Hükümetin programında “korkusuz, baskısız tam bir demokratik yaşamı egemen kılacak, herkesin temel insan haklarından hiçbir kısıtlamaya tabi tutulmaksızın yararlanabileceği bir ortamın kökleşmesi ve geriye dönülmez kılınması için üzerine düşeni yapmaya devam edeceğini” belirttiğini hatırlatan Öngün, Maronitlerin yaşadıkları ile hükümetin vaat ettiklerinin çeliştiğini vurguladı.
Mağusa İnisiyatifi olarak ayini durdurma emri verenlere ve bu emre sessiz kalanlara, İnsan Hakları Bildirgesi Madde 18’i hatırlatmayı görev bildiklerini kaydeden Öngün, “Herkesin düşünce, vicdan ve din özgürlüğüne hakkı vardır. Bu hak, din veya inancını değiştirme özgürlüğünü ve din veya inancını, tek başına veya topluca ve kamuya açık veya özel olarak öğretme, uygulama, ibadet ve uyma yoluyla açıklama serbestliğini de kapsar” şeklinde konuştu.

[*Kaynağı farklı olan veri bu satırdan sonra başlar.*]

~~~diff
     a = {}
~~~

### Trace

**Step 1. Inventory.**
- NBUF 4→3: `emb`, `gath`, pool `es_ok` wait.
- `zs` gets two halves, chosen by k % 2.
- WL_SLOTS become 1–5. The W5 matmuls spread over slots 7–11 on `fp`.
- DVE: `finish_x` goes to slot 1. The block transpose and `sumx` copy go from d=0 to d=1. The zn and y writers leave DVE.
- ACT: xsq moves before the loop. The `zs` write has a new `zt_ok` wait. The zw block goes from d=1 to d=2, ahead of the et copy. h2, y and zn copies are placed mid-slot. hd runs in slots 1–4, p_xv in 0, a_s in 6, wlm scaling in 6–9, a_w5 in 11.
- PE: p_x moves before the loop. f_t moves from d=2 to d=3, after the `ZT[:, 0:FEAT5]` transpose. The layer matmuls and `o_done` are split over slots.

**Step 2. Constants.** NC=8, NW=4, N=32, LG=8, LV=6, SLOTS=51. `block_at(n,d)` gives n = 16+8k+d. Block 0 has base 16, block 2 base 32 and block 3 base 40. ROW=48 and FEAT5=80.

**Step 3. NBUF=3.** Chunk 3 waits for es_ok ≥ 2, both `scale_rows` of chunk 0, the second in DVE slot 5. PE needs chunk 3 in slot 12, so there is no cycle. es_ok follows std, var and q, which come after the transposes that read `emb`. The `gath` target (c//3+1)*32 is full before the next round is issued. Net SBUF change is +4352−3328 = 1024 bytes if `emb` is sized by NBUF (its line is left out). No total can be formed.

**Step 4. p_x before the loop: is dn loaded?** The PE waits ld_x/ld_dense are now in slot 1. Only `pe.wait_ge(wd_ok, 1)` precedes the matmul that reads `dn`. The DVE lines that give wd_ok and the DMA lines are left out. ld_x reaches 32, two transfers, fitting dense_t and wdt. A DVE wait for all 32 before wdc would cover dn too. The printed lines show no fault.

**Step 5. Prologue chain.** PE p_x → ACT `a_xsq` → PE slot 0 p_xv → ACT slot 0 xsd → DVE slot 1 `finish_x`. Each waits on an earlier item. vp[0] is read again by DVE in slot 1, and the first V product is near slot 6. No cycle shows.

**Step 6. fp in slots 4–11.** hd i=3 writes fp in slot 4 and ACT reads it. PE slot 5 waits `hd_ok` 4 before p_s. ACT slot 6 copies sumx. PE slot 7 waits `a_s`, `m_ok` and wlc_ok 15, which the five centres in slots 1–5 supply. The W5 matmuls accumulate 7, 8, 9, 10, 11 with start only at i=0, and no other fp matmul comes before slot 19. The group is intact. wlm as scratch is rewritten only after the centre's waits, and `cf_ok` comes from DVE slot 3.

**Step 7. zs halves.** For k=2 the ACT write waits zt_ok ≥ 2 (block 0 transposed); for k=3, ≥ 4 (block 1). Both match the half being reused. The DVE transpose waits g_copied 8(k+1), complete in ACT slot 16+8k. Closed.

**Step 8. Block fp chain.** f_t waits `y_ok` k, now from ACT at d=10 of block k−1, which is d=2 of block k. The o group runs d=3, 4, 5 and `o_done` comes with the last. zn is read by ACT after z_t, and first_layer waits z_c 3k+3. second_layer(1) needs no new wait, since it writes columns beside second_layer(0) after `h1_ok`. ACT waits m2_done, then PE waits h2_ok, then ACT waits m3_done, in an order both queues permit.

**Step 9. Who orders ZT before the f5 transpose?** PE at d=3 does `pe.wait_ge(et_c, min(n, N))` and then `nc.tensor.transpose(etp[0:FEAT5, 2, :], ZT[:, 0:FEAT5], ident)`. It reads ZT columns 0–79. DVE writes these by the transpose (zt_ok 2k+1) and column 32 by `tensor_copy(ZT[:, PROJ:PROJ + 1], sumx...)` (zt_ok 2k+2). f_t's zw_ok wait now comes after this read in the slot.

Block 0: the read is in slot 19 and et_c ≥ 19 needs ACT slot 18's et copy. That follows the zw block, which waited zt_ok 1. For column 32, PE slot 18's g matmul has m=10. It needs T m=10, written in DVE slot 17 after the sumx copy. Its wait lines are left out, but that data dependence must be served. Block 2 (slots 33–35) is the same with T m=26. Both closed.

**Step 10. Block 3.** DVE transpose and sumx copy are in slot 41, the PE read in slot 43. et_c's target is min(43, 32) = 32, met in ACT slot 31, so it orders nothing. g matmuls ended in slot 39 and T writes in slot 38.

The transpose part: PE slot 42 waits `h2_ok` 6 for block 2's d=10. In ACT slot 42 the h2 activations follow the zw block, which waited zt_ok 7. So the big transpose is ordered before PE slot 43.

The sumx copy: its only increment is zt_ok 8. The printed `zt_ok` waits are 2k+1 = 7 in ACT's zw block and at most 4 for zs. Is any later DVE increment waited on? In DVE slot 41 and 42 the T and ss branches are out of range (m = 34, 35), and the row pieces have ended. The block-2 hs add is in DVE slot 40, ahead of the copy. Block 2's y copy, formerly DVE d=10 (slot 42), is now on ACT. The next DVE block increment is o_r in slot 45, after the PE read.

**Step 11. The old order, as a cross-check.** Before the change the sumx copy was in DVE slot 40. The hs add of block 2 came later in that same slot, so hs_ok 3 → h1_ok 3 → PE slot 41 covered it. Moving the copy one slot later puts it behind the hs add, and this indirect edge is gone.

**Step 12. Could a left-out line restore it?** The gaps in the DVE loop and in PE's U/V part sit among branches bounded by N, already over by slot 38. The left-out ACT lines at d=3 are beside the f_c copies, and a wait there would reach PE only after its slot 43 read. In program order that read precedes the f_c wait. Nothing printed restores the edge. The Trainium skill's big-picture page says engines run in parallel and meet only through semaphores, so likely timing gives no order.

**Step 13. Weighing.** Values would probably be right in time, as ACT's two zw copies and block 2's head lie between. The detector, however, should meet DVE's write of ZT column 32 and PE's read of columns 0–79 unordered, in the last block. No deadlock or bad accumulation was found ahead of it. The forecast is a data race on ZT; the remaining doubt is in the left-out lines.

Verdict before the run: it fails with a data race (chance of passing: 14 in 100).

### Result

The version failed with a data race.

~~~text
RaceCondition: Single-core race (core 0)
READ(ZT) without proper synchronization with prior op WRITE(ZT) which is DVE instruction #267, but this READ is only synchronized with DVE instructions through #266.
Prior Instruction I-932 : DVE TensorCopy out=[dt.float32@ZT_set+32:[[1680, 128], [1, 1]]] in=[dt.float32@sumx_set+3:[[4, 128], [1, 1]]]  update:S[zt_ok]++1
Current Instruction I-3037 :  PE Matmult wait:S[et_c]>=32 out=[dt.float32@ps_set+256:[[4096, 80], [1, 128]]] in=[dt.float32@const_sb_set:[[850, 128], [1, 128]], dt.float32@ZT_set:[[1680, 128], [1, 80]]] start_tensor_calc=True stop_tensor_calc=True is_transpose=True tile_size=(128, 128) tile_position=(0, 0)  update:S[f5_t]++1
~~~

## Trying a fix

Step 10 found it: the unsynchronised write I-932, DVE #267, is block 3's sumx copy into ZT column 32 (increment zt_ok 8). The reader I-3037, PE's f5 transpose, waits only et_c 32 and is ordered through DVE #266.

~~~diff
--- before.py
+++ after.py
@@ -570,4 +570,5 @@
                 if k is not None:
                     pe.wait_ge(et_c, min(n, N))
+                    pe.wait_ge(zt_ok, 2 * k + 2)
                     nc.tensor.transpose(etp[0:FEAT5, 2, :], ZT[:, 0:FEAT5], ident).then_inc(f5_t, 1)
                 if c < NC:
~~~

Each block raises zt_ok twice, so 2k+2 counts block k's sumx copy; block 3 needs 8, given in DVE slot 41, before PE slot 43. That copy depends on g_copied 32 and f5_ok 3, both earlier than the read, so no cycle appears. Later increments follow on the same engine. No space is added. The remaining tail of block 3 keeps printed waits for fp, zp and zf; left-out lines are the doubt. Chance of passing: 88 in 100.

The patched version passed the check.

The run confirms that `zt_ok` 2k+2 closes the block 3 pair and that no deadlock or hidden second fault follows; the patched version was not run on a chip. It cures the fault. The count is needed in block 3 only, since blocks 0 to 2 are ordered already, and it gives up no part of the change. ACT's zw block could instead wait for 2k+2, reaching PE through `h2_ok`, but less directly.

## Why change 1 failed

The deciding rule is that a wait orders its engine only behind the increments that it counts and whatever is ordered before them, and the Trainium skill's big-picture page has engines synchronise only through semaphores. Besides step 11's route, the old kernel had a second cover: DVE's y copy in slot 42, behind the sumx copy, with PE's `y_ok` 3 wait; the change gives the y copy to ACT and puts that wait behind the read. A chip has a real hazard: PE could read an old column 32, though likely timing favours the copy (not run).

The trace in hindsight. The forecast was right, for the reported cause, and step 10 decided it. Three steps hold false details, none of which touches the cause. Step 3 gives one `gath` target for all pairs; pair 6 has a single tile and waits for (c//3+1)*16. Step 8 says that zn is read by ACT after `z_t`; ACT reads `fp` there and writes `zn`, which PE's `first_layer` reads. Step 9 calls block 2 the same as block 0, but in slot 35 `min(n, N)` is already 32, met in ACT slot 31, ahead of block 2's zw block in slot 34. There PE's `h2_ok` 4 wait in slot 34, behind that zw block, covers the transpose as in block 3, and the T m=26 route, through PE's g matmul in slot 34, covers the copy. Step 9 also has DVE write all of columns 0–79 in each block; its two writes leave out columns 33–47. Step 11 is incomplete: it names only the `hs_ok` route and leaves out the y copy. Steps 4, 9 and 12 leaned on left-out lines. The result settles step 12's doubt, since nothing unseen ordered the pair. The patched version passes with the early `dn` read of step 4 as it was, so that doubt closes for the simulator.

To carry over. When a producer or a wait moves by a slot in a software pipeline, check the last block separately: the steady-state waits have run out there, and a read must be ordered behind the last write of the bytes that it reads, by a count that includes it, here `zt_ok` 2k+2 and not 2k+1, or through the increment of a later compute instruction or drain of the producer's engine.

Polise verilen emir ve yapılan uygulamanın, açıkça insan haklarına aykırı olduğuna işaret eden Öngün, insan haklarına duyarlı ve insanı temeline almış bir İnisiyatif olarak hükümeti sağduyuya ve insan haklarına saygılı olmaya davet etti. Değirmenlik’te yaşananları kınadıklarını ifade eden Öngün, bugüne kadar açık olan ve ayin yapılan kiliselerde artık izin istenmemesini talep ettiklerini vurguladı. Öngün bildirisinin sonunda, konu ile ilgili yetkili makam olan Dışişleri Bakanlığı’nı acilen göreve davet ettiklerini belirtti.